Gut für die Wirtschaft
Während die positiven makroökonomischen Daten für das Pfund und die Staatsanleihen neutral bis negativ sein dürften, werden sie für den Unternehmenssektor des Landes sicherlich ein willkommenes Geschenk sein. Die niedrige Inflation und das niedrige Zinsniveau dürften in Verbindung mit einer günstigen Arbeitsmarktsituation die Verbraucherausgaben erhöhen und eine positive Konjunkturentwicklung auslösen, die den britischen Indizes und Einzelaktien Auftrieb verleihen wird. Der FTSE 100 ist seit August bereits um mehr als 3 % gestiegen, und diese Gewinne dürften sich sogar noch beschleunigen, wenn die Zinsen sinken und die Haushalte nach Zahlung der Hypothekenzahlungen mehr verfügbares Einkommen zur Verfügung haben.

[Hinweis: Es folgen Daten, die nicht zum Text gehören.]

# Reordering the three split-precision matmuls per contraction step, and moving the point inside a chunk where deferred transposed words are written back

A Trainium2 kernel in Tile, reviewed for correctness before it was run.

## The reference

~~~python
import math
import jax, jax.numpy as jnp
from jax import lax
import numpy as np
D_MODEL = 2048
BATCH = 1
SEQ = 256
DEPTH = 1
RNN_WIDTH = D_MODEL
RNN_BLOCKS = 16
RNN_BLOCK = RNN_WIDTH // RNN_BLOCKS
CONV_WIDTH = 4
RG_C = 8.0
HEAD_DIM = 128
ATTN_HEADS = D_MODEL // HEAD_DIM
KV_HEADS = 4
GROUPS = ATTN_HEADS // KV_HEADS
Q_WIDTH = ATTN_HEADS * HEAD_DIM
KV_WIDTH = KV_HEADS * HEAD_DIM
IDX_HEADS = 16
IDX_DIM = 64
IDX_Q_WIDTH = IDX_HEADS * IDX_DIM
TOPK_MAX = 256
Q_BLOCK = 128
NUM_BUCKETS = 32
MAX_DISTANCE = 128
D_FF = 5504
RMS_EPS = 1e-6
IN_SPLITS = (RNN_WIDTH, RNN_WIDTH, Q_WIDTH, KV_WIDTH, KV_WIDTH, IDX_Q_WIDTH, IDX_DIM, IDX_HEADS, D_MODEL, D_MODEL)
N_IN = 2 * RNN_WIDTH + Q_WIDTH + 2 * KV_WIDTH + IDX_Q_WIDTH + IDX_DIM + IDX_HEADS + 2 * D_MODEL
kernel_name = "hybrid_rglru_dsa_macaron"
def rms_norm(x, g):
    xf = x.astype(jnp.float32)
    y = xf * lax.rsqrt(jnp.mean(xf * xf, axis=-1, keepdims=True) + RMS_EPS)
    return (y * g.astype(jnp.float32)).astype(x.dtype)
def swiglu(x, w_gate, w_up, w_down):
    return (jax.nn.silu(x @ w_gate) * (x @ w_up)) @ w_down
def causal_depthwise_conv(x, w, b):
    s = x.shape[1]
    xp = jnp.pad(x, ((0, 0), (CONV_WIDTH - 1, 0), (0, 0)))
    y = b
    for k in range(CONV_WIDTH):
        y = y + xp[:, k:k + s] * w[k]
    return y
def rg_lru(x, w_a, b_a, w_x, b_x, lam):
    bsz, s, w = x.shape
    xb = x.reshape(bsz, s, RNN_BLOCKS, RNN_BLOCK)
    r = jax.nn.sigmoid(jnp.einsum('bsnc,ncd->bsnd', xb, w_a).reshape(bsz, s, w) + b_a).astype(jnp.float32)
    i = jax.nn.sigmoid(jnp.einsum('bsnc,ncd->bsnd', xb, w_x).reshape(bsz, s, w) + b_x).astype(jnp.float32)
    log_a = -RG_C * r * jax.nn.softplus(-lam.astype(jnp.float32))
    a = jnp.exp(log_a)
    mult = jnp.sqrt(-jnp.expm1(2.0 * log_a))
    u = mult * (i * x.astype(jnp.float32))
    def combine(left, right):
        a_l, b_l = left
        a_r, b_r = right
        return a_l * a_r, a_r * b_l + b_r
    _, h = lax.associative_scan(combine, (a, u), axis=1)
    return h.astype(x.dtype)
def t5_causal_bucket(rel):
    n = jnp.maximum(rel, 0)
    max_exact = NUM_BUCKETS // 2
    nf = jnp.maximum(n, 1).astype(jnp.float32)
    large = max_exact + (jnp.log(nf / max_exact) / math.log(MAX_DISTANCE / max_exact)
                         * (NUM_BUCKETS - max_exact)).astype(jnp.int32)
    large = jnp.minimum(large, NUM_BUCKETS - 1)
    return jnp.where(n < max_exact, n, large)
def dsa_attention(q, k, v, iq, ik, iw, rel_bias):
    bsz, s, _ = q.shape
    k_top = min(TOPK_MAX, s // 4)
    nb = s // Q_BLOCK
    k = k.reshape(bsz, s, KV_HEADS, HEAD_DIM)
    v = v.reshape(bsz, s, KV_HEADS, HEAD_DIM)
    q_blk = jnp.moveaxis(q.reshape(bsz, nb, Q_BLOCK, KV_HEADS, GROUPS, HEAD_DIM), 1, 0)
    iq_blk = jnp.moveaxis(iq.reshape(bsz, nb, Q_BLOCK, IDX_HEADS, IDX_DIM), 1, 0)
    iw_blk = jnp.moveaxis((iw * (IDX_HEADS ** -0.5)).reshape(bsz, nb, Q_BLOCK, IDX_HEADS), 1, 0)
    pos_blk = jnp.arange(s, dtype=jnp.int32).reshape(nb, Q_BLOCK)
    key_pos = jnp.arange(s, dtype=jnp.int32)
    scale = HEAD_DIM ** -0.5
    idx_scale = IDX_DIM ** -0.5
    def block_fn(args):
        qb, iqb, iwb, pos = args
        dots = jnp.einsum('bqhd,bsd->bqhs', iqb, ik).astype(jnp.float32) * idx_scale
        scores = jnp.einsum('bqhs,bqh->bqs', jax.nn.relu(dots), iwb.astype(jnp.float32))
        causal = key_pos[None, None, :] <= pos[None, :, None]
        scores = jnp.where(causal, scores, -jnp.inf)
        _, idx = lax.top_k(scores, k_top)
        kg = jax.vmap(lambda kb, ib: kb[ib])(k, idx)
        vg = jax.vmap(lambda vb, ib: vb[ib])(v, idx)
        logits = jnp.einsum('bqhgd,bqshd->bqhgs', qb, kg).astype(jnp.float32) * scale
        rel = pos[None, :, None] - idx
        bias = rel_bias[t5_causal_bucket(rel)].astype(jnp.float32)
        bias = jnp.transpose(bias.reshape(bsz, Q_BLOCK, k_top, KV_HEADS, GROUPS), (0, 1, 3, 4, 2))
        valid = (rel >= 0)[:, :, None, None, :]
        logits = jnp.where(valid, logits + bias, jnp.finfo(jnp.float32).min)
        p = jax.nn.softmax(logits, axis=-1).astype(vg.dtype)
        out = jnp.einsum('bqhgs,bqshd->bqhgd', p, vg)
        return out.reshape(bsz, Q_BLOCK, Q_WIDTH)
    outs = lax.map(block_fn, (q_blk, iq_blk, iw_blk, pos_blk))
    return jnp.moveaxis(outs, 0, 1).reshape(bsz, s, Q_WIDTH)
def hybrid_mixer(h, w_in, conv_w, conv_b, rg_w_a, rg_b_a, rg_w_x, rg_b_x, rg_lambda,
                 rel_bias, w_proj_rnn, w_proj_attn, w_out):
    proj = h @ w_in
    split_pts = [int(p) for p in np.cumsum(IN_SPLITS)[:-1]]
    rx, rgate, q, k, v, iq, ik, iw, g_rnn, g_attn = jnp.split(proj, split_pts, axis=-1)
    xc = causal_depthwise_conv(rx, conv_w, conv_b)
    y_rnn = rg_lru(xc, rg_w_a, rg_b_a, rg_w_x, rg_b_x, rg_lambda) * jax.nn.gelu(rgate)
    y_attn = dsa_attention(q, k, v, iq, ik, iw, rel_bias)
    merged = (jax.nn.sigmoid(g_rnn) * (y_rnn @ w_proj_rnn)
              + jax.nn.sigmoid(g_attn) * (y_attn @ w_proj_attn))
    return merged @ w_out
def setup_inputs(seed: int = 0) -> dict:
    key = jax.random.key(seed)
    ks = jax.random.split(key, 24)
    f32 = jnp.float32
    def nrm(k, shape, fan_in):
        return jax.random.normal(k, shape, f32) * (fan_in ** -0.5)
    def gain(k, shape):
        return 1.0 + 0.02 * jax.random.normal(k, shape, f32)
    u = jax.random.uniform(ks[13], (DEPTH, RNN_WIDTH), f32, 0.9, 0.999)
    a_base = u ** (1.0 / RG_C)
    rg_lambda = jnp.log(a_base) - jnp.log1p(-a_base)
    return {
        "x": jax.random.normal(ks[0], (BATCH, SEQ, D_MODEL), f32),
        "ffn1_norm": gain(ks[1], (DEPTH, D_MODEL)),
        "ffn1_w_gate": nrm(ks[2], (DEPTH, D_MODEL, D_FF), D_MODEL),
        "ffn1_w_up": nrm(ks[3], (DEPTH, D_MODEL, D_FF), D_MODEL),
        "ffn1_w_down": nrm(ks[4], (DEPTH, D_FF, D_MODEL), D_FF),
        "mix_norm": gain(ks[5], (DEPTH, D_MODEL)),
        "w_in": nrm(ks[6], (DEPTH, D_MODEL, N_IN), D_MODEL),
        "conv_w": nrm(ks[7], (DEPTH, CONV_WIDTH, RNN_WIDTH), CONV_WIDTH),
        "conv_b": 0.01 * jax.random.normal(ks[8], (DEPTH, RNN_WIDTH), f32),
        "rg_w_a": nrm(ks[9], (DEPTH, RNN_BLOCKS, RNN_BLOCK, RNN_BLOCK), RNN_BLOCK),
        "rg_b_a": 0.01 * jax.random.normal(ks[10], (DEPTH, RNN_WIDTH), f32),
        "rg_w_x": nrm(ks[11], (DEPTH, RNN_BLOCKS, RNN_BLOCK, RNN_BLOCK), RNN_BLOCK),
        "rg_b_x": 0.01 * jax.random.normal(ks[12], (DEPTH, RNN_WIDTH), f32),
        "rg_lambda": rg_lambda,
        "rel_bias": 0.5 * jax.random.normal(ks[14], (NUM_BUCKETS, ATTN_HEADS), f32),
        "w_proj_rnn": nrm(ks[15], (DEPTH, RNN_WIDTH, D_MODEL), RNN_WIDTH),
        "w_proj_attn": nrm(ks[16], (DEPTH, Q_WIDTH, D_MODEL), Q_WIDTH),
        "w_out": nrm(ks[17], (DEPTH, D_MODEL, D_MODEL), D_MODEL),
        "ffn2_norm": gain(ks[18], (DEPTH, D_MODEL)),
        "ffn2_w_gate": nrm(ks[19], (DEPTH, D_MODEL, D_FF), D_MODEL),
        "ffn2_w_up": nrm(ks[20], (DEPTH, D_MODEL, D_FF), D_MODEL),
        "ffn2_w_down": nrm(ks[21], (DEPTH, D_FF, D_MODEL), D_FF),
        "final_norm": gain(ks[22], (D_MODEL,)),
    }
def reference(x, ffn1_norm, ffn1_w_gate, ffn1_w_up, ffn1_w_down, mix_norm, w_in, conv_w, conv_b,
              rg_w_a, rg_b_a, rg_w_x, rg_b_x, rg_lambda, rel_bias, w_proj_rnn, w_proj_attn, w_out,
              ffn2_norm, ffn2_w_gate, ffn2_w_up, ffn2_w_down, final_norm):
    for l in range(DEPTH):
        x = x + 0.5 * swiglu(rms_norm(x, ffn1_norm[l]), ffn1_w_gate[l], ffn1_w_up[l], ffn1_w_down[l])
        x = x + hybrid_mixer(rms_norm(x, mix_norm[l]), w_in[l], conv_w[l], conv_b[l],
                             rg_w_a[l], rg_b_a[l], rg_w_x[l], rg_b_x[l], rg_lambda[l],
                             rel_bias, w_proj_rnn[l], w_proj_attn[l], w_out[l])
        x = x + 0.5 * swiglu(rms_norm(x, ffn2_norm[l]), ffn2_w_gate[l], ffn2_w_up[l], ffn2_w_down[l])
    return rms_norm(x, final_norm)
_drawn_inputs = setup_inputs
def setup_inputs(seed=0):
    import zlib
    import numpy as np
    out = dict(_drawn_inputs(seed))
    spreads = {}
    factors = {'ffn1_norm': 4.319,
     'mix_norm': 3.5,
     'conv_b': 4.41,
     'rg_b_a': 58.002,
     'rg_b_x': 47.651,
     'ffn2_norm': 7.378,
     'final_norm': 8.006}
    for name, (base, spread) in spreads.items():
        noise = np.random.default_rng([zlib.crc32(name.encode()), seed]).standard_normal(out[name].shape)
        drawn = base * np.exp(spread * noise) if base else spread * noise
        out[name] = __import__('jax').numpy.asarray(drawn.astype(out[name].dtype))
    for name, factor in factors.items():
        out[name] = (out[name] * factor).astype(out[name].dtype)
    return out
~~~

Natürlich wird auch der Herbsthaushalt eine entscheidende Rolle für die Entwicklung des britischen Aktienmarktes spielen, da sich die erwarteten Steuererhöhungen auf Alkohol auf das Gastgewerbe und den Getränkesektor auswirken könnten. Der für die Unternehmen vielleicht beunruhigendste Aspekt des Haushaltsentwurfs der Labour-Partei ist jedoch der Vorschlag, die Arbeitgeberbeiträge zur Sozialversicherung sowohl auf Gehälter als auch auf Renten zu erhöhen, um das "Budgetloch in Höhe von 22 Milliarden" zu stopfen, das die scheidende konservative Regierung in den Staatsfinanzen hinterlassen hat. Dies wird zu einem erheblichen Anstieg der Lohnkosten führen und könnte etwaige Vorteile aus niedrigeren Zinsen zunichte machen. Mit der traditionell günstigen Nikolaus-Rallye von November bis Dezember wird das vollständige Bild frühestens im Januar 2025 klar sein.